Anti-inflammatory celastrol promotes a switch from leukotriene biosynthesis to formation of specialized pro-resolving lipid mediators

Abstract

The pentacyclic triterpenoid quinone methide celastrol (CS) from Tripterygium wilfordii Hook. F. effectively ameliorates inflammation with potential as therapeutics for inflammatory diseases. However, the molecular mechanisms underlying the anti-inflammatory and inflammation-resolving features of CS are incompletely understood. Here we demonstrate that CS potently inhibits the activity of human 5-lipoxygenase (5-LOX), the key enzyme in pro-inflammatory leukotriene (LT) formation, in cell-free assays with IC50 = 0.19–0.49 µM. Employing metabololipidomics using ultra-performance liquid chromatography coupled to tandem mass spectrometry in activated human polymorphonuclear leukocytes or M1 macrophages we found that CS (1 µM) potently suppresses 5-LOX-derived products without impairing the formation of lipid mediators (LM) formed by 12-/15-LOXs as well as fatty acid substrate release.
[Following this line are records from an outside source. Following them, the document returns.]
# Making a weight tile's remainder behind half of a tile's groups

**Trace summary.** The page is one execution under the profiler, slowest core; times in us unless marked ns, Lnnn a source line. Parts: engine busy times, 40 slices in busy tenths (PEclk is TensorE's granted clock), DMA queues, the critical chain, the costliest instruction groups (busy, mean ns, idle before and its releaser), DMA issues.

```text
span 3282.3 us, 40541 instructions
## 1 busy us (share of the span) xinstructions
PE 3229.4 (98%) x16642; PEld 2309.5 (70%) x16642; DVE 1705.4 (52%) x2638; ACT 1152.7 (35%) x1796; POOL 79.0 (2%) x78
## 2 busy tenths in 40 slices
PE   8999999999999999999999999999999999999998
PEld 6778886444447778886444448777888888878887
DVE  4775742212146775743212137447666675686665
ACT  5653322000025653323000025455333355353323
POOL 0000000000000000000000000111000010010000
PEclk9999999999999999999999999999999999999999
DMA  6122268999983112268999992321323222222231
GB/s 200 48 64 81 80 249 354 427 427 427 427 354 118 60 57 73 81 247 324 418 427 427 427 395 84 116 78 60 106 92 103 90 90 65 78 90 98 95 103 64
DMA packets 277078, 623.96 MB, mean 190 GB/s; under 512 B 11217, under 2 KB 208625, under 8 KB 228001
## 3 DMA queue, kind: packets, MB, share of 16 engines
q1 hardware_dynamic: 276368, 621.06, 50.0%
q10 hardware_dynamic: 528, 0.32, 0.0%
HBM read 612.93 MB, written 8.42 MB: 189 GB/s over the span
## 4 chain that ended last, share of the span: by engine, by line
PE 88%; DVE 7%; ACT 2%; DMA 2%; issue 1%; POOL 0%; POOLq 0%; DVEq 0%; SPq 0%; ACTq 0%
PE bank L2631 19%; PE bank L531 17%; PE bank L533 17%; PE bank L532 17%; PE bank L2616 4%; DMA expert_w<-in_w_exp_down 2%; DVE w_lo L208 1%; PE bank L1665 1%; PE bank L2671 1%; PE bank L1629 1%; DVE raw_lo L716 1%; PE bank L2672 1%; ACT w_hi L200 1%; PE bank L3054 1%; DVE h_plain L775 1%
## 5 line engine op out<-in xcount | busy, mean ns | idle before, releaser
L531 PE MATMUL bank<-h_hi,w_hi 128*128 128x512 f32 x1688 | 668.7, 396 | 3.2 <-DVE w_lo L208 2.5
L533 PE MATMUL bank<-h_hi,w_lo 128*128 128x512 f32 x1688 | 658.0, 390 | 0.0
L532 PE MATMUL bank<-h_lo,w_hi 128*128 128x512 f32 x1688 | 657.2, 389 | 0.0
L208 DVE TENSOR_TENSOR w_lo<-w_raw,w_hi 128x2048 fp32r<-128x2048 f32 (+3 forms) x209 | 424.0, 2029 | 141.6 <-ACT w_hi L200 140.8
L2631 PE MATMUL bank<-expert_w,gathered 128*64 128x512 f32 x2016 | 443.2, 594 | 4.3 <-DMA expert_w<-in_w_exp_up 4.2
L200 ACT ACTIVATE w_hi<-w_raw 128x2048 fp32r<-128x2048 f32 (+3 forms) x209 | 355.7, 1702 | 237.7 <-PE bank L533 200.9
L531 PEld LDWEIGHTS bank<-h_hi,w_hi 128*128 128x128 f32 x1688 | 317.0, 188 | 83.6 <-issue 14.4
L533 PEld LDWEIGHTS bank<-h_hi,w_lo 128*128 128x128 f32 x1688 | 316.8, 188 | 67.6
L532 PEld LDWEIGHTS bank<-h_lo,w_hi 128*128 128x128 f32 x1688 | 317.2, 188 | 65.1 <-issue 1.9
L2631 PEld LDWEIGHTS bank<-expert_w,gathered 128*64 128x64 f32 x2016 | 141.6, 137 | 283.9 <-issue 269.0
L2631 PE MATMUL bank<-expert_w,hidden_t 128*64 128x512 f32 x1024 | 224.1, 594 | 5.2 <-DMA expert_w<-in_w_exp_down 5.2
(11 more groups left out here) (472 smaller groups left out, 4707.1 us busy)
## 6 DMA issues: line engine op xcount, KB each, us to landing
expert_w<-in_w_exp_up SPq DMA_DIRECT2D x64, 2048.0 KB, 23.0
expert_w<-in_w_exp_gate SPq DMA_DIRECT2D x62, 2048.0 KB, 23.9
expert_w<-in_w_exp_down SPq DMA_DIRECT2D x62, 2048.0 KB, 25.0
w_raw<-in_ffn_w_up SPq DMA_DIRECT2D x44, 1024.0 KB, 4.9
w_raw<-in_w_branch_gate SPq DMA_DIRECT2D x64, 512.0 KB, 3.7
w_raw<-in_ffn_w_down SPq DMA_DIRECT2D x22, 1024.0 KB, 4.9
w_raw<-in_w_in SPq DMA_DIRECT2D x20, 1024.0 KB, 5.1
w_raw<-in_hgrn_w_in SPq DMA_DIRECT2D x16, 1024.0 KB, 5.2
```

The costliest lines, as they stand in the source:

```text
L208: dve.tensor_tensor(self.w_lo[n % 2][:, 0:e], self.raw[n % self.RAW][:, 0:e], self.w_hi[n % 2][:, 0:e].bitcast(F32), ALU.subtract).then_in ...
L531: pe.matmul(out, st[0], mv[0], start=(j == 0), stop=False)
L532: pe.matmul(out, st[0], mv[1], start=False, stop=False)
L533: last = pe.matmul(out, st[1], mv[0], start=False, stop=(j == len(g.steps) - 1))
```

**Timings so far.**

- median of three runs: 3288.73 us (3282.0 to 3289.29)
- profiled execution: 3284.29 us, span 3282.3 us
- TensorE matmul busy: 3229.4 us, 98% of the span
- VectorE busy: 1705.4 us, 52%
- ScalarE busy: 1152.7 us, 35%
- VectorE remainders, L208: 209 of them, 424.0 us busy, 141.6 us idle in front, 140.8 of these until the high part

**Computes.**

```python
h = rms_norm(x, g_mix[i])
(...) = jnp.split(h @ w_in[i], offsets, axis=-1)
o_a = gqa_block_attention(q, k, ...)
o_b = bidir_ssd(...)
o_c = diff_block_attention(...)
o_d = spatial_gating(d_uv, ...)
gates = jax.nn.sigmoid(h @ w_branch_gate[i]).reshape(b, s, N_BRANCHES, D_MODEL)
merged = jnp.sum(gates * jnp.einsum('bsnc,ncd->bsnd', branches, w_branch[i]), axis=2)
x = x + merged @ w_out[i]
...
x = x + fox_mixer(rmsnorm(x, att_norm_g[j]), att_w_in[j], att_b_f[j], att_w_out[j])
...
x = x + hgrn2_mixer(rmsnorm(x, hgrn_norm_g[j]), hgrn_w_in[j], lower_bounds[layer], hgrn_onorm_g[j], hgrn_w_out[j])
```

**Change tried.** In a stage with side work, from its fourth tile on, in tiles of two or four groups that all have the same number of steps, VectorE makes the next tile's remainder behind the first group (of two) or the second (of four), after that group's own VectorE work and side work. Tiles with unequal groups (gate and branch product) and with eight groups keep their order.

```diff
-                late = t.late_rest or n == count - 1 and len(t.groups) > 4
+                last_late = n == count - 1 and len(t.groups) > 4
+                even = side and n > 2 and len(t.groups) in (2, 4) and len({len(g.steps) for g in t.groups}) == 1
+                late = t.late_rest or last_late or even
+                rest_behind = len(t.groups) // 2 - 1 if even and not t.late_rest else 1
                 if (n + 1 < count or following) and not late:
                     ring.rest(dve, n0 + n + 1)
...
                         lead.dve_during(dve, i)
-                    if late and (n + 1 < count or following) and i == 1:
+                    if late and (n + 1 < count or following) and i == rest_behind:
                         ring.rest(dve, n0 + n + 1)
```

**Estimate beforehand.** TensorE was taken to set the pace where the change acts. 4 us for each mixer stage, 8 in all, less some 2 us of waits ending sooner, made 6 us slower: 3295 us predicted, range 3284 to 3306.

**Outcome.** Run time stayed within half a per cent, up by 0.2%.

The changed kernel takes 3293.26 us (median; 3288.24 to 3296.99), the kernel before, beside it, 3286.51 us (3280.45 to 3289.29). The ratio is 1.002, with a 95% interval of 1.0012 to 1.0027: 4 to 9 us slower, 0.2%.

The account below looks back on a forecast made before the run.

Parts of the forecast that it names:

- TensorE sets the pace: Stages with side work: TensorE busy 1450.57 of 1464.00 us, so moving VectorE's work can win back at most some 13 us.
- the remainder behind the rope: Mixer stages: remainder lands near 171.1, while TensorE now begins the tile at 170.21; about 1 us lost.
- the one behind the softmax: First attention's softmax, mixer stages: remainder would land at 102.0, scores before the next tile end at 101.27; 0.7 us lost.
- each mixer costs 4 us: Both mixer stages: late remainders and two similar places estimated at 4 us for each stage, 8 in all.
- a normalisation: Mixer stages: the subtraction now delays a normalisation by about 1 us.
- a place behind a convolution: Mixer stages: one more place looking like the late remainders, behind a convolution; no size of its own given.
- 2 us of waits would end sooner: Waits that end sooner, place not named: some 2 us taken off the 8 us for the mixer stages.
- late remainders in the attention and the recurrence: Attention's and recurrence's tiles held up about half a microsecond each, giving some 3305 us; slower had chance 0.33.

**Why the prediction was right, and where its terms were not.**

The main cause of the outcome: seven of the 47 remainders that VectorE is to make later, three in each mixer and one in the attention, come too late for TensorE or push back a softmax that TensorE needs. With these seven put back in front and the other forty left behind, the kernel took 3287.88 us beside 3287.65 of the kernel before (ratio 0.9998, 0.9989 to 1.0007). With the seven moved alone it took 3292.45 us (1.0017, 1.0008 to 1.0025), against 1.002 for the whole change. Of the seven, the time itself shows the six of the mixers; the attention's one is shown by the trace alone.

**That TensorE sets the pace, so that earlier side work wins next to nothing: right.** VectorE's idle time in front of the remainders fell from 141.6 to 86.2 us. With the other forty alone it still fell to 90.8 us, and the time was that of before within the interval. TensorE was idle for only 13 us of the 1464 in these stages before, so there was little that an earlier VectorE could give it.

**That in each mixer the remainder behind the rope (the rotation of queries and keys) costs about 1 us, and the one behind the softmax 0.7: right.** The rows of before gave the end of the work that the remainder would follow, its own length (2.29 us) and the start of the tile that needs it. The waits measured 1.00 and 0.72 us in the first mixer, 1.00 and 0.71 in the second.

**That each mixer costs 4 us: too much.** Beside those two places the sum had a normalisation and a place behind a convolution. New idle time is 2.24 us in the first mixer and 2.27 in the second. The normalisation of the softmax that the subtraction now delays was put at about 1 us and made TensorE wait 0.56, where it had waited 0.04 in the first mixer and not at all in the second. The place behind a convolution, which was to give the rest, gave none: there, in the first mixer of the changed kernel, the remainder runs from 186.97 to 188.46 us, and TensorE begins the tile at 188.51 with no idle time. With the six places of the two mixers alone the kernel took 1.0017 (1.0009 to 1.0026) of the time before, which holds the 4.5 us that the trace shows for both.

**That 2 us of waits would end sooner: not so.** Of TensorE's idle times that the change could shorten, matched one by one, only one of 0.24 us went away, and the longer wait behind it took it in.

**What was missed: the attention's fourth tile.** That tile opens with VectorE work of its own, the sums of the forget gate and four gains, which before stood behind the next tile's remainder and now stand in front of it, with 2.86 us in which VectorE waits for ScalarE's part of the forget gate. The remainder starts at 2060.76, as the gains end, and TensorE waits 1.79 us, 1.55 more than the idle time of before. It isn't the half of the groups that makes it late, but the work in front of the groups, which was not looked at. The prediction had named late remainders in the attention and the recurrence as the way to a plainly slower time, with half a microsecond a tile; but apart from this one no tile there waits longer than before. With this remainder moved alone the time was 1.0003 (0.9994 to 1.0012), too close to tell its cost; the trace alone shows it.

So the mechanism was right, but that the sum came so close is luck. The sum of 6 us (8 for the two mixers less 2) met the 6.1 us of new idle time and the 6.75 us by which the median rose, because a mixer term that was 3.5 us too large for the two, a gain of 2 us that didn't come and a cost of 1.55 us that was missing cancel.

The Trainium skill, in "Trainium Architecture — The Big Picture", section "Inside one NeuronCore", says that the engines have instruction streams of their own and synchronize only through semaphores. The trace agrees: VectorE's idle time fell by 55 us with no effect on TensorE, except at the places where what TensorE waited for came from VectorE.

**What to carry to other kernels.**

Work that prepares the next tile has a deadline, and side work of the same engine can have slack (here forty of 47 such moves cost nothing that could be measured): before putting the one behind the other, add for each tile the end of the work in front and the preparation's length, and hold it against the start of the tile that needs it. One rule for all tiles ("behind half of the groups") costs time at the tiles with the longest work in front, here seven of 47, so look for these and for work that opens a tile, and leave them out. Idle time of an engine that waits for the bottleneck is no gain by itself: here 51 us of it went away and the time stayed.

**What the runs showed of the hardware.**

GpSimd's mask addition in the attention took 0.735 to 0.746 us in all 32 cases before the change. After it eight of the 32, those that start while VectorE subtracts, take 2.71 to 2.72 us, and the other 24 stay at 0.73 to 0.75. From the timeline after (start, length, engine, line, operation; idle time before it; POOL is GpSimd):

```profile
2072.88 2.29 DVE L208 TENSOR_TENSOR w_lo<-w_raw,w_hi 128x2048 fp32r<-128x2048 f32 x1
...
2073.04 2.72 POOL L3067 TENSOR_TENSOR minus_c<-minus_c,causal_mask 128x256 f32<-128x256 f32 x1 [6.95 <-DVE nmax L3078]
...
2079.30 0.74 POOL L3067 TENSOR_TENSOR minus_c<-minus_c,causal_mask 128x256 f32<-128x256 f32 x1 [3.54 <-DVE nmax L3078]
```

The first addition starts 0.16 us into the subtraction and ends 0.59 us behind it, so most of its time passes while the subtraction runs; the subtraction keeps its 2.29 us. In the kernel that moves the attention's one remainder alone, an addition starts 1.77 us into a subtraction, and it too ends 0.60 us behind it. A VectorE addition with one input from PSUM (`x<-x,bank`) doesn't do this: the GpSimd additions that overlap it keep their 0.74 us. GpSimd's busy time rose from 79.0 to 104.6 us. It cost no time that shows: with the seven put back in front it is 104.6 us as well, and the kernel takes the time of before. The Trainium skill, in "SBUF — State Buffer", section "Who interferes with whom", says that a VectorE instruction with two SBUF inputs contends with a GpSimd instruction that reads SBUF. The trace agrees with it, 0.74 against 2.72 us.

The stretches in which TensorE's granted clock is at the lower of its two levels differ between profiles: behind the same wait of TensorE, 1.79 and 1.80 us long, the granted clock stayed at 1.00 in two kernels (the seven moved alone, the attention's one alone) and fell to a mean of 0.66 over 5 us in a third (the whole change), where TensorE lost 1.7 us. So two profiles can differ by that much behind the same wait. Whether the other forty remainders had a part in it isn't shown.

Intriguingly, CS induced the generation of 12-/15-LOX-derived LM including the specialized pro-resolving mediator (SPM) resolvin D5 in human M2 macrophages. Finally, intraperitoneal pre-treatment of mice with 10 mg/kg CS strongly impaired zymosan-induced LT formation and simultaneously elevated the levels of SPM and related 12-/15-LOX-derived LM in peritoneal exudates, spleen and plasma in vivo. Conclusively, CS promotes a switch from LT biosynthesis to formation of SPM which may underlie the anti-inflammatory and inflammation-resolving effects of CS, representing an interesting pharmacological strategy for intervention with inflammatory disorders.